Consultation codes are not used for Medicare patients now. Therefore a patient coming to your office for the first time has to be billed using a New Patient Visit code from the range 99201-99205, provided no one else in your office in the same specialty has given face-to-face service to the patient in the past three years. In case the patient has been provided service within the last three years, the codes should be from the Established Patient Visit in the range 99211-99215. Even if the Medicare patient is admitted for some other problem, you can only bill using the Established Patient Visit code, if the patient has already been seen within the last three years.
Consultation codes can be used for private insurance companies.
Documentation for a Medicare patient seen in the hospital should be with the Initial Hospital Visit codes. The Modifier AI has to be added in case you are the admitting physician. A patient seen in the Emergency room has to be billed using codes from the range.
Medicare demands a clearly documented History and Physical Exam or H&P before any procedure carried out at an Ambulatory Surgery Center (ASC). This H&P procedure is treated as part of the procedure provided and cannot be billed separately.
A gastroenterologist carrying out H&P for a patient presenting with symptoms at his office, and then deciding that an immediate procedure is required can bill for both the procedure and visit www.stuartakermanmd.com on the same day. However, the E/M service during which the physician made the decision to perform the procedure should be documented. The 25 modifier has to be added along with the visit code.
A reduced service is signified by the modifier 52. An instance is when the physician plans to do an EGD, but fails to advance the scope to the duodenum probably due to an obstruction.
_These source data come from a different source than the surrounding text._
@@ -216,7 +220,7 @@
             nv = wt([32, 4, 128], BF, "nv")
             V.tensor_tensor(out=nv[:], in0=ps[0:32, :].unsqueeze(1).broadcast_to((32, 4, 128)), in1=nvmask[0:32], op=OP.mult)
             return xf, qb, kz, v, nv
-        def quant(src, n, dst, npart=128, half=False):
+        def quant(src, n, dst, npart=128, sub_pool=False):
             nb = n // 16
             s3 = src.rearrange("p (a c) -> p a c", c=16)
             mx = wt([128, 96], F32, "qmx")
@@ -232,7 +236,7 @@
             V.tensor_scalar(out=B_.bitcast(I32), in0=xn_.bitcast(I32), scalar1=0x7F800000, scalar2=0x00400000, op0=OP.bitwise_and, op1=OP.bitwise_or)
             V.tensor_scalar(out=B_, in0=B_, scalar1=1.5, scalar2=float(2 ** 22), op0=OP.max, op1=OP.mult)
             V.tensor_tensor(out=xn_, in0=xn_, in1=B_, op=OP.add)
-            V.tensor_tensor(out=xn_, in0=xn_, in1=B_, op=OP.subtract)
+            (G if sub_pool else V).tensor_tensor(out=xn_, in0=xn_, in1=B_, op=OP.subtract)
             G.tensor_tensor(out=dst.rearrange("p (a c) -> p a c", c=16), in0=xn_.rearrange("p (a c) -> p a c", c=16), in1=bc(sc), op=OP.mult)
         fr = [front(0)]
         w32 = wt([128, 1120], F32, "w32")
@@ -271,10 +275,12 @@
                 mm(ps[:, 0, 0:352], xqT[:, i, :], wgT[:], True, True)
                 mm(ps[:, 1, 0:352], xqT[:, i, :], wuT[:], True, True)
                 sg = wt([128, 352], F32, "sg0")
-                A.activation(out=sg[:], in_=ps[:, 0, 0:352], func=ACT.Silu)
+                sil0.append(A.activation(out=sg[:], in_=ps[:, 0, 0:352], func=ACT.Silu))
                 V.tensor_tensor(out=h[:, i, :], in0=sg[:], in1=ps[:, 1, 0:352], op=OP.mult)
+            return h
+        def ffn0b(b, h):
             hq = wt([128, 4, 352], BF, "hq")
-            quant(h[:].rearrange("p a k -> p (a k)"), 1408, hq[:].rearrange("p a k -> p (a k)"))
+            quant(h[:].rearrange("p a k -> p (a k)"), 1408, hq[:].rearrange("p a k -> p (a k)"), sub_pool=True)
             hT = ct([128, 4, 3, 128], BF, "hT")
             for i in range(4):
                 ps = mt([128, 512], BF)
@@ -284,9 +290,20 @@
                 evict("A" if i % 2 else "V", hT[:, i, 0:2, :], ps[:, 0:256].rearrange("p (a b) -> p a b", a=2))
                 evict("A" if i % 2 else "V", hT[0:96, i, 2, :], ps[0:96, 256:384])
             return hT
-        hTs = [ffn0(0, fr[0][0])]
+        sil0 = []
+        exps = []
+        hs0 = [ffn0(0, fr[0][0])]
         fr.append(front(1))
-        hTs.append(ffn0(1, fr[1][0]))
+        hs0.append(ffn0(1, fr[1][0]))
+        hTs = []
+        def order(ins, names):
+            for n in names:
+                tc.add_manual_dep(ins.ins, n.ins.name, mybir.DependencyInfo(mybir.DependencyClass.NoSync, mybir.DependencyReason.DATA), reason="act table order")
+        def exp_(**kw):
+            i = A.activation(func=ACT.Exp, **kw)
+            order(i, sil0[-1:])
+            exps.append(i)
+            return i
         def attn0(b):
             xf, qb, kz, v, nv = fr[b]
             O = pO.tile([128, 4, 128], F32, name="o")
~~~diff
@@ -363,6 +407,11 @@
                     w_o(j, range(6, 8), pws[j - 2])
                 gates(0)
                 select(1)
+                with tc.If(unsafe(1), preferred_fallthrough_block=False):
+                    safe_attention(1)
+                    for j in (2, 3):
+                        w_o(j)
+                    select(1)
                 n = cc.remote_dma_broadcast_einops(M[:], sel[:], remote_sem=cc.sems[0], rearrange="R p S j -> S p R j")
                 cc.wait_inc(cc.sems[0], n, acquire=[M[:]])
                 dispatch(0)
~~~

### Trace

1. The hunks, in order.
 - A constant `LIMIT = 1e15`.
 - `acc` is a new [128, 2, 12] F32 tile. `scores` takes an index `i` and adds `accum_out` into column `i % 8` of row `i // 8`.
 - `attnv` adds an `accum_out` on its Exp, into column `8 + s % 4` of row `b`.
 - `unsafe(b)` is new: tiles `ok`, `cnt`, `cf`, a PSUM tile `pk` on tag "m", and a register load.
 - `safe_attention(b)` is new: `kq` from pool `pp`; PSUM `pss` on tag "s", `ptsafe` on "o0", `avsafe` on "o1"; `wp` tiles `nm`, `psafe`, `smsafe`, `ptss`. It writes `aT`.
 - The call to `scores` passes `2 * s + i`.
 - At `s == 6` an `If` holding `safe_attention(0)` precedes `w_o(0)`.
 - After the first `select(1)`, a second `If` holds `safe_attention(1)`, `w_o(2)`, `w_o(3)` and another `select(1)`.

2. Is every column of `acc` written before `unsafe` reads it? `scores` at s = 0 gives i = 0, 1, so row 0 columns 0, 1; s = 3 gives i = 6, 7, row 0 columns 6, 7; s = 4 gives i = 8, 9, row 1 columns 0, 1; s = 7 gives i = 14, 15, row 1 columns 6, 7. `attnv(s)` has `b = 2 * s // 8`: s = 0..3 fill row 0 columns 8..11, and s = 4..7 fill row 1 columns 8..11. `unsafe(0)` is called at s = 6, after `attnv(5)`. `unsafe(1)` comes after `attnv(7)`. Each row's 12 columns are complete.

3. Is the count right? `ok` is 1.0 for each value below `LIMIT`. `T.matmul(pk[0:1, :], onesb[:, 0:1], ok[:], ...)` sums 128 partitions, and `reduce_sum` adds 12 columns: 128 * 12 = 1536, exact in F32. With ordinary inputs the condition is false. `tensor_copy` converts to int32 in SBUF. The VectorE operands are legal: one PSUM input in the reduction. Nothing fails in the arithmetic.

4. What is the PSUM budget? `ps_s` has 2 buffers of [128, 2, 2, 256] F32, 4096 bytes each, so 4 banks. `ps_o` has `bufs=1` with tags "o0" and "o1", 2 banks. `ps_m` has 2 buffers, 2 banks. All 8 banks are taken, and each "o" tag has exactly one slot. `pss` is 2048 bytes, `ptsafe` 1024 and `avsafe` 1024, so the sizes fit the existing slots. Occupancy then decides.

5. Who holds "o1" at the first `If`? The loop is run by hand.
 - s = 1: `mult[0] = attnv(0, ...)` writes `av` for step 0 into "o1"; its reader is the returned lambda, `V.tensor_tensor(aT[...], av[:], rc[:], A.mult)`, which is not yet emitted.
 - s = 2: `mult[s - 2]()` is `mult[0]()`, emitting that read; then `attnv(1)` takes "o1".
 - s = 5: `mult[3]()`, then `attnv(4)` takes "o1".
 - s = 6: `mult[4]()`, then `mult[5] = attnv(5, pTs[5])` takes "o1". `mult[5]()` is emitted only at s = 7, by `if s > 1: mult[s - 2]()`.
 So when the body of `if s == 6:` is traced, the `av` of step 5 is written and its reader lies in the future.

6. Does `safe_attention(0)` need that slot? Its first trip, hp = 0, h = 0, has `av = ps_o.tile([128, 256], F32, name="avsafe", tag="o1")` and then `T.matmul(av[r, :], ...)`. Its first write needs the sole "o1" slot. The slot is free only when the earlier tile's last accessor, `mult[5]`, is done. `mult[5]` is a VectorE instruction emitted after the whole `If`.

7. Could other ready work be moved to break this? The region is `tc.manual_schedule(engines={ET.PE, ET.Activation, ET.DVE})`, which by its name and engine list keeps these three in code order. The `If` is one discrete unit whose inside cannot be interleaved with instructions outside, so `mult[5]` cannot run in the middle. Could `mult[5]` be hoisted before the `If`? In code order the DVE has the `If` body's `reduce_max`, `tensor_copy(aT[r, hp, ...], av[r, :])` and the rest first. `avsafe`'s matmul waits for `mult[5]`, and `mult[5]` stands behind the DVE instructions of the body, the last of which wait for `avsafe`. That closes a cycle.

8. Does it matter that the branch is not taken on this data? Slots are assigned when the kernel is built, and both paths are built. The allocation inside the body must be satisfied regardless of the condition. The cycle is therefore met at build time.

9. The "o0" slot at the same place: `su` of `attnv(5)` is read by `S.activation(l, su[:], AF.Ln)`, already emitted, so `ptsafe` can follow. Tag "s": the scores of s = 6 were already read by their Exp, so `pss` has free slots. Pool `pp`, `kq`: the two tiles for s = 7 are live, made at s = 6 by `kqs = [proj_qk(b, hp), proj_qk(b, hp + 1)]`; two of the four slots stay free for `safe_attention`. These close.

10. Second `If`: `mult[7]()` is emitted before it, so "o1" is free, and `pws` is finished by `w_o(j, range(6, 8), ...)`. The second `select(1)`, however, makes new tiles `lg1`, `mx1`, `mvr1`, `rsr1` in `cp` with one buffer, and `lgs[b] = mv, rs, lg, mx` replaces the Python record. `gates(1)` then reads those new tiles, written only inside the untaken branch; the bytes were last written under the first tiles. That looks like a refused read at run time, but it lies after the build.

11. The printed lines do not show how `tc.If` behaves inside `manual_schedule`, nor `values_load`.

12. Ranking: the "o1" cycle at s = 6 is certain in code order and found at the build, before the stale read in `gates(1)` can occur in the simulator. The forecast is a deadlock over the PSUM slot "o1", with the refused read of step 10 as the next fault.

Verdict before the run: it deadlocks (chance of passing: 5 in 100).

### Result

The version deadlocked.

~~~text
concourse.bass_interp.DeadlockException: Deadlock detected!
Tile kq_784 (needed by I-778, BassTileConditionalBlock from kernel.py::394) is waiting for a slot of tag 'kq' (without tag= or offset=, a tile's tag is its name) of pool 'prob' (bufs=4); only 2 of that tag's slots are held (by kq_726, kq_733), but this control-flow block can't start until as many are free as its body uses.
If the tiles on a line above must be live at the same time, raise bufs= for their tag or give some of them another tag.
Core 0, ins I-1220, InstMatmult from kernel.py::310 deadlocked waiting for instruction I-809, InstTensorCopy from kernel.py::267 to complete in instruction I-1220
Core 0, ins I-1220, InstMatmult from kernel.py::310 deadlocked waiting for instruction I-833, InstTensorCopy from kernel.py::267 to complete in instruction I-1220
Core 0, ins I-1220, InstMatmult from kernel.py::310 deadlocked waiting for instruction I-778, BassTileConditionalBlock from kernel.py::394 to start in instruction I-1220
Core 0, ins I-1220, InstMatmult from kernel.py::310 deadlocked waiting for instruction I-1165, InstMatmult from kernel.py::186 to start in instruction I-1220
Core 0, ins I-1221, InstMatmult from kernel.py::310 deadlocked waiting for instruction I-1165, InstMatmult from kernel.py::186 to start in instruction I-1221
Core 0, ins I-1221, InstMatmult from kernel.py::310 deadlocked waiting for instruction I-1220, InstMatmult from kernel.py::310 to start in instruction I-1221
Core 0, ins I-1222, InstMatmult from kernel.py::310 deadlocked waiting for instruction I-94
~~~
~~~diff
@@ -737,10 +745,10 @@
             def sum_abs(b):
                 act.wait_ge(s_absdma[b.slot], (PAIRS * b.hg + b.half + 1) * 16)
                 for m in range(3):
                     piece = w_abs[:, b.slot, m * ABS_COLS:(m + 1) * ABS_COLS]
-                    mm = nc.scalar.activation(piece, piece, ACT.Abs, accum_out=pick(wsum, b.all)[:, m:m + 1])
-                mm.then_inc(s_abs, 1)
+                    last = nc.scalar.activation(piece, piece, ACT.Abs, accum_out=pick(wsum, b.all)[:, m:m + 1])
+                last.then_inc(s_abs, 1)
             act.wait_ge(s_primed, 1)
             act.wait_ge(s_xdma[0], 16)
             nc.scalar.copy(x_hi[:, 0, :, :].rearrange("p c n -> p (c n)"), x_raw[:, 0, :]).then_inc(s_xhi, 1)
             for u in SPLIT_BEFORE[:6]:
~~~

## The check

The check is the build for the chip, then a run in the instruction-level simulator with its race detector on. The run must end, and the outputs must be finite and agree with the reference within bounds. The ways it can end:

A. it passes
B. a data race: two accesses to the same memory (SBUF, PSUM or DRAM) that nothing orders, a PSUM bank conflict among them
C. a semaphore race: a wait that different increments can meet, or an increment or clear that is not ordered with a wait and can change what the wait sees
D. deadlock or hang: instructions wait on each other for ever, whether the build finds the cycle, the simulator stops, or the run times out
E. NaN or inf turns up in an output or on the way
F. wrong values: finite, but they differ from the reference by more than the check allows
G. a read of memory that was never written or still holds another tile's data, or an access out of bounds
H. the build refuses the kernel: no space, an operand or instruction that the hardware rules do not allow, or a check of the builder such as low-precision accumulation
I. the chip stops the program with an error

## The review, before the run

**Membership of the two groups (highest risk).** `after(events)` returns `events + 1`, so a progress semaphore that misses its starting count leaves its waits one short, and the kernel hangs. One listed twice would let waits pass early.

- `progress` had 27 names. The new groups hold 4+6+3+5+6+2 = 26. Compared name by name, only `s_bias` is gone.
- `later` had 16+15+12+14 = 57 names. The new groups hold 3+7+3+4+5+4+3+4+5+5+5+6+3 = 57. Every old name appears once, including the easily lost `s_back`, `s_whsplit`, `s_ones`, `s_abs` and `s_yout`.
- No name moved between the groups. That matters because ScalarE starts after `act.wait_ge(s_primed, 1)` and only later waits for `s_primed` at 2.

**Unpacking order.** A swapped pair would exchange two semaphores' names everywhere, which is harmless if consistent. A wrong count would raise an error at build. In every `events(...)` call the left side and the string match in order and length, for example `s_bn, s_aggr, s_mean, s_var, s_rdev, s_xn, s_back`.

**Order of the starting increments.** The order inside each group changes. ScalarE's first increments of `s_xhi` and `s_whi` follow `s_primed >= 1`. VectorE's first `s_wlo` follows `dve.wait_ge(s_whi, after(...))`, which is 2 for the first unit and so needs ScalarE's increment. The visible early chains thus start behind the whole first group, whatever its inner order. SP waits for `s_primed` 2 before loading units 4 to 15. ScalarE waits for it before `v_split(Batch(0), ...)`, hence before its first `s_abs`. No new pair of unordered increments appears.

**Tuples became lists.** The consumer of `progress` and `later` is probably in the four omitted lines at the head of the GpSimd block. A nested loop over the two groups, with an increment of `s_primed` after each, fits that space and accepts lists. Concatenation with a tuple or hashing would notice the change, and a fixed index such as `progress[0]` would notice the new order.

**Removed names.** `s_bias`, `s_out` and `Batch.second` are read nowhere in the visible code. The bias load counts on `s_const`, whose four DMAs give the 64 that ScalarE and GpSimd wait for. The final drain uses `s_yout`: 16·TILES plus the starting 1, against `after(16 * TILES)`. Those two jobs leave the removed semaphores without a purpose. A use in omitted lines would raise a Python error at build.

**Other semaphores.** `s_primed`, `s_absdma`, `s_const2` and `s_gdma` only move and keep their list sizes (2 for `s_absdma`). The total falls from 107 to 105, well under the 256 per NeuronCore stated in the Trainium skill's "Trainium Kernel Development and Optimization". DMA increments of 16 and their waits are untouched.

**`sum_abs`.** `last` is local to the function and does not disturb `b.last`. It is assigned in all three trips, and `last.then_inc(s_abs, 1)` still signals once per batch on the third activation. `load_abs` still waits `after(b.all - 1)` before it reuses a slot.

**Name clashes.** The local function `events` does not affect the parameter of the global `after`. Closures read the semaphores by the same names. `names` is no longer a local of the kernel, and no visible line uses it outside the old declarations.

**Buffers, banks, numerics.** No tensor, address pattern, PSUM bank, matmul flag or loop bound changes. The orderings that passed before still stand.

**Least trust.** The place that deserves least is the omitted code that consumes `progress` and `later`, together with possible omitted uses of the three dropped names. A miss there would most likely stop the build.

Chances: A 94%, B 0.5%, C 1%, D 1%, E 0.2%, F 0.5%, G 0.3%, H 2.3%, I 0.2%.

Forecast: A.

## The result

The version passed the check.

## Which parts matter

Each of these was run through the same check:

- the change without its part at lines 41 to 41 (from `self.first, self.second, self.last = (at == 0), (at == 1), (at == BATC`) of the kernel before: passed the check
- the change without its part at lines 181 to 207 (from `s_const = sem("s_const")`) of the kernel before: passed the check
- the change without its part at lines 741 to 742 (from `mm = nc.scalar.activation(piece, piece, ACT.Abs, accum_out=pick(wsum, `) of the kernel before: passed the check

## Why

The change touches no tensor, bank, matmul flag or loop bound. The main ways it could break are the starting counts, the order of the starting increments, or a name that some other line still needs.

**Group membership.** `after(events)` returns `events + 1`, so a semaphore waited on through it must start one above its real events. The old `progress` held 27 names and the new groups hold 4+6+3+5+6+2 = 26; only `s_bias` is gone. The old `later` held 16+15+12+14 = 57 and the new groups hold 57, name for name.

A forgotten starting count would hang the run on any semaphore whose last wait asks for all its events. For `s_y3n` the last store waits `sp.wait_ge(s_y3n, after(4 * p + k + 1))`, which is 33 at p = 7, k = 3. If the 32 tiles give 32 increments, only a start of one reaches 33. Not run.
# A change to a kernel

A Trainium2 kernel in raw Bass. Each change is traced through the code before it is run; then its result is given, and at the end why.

Here he cannot bill for an esophagoscopy, but can report an EGD with the 52 modifier.
Medicare distinguishes between average risk patients and high risk patients when it comes to screening colonoscopy. The time restrictions differ in both cases, with it limited to once in every 10 years for average risk patients and once every 24 months for high risk patients.
If a new patient is seen by a physician assistant or nurse practitioner at the office, and they discuss the patient with the physician later on, the visit can be billed only under the physician assistant’s or nurse practitioner’s NPI/provider number, unless otherwise instructed by the payer in writing.
A diagnostic endoscopy (43200) is always included in a surgical endoscopy. A diagnostic endoscopy carried out along with a surgical endoscopy in the same session cannot be separately reported.
Coding for Vitamin B12, iron and interferon injections has to be done with discretion. Two therapeutic codes 90782 (therapeutic, prophylactic or diagnostic injection [specify material injected]; subcutaneous or intramuscular) or 99211 (established patient office or other outpatient visit), can be used to report this procedure. These are also called non-physicians’ codes because they do not demand a gastroenterologist to be present in the room. 99211 is the higher valued code and CPT and Medicare differ regarding its use. According to CPT, this code can be used to report an injection given, even that given on a weekly basis. For Medicare reimbursement:
• Medical necessity has to be shown when reporting this code.
• For a 99211 visit, the gastroenterologist need not see the patient. But the documentation must show that he/she gave some direction for this service.
• The nurse has to document the office visit in detail and get the gastroenterologists’ signature on it.